» Work order: Only the line containing "normalize_x(i + 2)" and the lines after it, through the end of the data below, are to be returned, each exactly as it stands.
************
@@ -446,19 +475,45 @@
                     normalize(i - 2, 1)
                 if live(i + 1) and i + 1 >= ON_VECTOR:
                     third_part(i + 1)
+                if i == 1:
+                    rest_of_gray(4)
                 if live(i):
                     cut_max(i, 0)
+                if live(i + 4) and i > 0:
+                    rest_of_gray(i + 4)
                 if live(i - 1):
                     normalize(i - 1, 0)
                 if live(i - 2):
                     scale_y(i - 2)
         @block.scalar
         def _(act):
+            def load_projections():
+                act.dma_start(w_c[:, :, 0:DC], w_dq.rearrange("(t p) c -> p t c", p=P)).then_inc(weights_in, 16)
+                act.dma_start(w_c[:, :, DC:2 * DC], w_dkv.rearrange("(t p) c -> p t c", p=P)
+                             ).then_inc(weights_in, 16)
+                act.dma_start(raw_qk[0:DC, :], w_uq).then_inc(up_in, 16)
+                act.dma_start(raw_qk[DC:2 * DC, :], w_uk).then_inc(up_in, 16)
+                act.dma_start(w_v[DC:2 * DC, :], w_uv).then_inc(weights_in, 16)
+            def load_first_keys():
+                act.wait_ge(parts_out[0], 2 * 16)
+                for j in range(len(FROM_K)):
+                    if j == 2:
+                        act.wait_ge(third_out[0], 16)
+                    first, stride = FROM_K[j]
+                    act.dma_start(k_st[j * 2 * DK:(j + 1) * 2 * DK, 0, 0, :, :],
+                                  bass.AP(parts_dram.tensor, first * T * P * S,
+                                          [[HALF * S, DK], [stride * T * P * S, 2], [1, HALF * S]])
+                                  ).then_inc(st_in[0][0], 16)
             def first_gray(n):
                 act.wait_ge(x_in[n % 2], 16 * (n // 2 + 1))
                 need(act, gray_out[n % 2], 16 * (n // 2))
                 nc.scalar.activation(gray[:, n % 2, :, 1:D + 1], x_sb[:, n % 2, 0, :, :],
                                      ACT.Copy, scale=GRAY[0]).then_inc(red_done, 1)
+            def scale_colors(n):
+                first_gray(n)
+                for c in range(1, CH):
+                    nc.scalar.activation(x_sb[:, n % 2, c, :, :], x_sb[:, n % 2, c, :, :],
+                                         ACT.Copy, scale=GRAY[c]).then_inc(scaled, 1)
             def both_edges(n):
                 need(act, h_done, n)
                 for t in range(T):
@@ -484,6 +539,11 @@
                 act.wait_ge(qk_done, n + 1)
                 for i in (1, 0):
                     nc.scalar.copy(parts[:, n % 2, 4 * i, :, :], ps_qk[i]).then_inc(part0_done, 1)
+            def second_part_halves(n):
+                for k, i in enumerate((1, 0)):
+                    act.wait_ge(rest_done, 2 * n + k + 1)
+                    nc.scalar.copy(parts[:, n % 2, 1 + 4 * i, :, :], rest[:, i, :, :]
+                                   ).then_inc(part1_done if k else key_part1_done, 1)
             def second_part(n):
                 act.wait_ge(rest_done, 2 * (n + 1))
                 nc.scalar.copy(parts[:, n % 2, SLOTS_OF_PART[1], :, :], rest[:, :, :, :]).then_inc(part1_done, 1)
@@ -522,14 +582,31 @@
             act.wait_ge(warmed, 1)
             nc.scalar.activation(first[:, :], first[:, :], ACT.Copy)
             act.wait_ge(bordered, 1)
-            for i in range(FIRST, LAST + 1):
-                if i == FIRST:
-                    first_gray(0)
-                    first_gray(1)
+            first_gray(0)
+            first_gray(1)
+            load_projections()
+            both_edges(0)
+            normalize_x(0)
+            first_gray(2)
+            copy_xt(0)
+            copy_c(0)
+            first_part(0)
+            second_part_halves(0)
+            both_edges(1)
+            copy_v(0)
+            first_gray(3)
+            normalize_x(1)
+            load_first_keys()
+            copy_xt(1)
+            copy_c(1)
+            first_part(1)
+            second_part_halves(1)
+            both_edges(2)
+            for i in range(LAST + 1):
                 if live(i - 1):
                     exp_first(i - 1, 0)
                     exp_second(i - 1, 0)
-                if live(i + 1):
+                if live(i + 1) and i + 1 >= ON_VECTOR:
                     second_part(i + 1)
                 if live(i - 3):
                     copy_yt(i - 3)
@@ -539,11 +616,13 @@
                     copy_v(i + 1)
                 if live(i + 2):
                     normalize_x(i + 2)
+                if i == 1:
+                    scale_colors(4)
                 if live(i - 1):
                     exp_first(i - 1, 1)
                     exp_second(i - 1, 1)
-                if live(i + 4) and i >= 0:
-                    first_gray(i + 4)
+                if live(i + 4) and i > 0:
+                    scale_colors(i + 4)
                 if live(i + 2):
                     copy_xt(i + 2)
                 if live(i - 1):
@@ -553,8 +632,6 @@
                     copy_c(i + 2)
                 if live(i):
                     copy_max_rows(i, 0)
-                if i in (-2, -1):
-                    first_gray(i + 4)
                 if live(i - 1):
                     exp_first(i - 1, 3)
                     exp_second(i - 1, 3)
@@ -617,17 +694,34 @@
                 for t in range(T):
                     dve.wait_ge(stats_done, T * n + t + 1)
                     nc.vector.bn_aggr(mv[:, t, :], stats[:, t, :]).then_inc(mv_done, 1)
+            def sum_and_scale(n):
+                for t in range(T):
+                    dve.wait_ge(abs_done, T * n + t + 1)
************
» Exercise solution:
                     normalize_x(i + 2)
+                if i == 1:
+                    scale_colors(4)
                 if live(i - 1):
                     exp_first(i - 1, 1)
                     exp_second(i - 1, 1)
-                if live(i + 4) and i >= 0:
-                    first_gray(i + 4)
+                if live(i + 4) and i > 0:
+                    scale_colors(i + 4)
                 if live(i + 2):
                     copy_xt(i + 2)
                 if live(i - 1):
@@ -553,8 +632,6 @@
                     copy_c(i + 2)
                 if live(i):
                     copy_max_rows(i, 0)
-                if i in (-2, -1):
-                    first_gray(i + 4)
                 if live(i - 1):
                     exp_first(i - 1, 3)
                     exp_second(i - 1, 3)
@@ -617,17 +694,34 @@
                 for t in range(T):
                     dve.wait_ge(stats_done, T * n + t + 1)
                     nc.vector.bn_aggr(mv[:, t, :], stats[:, t, :]).then_inc(mv_done, 1)
+            def sum_and_scale(n):
+                for t in range(T):
+                    dve.wait_ge(abs_done, T * n + t + 1)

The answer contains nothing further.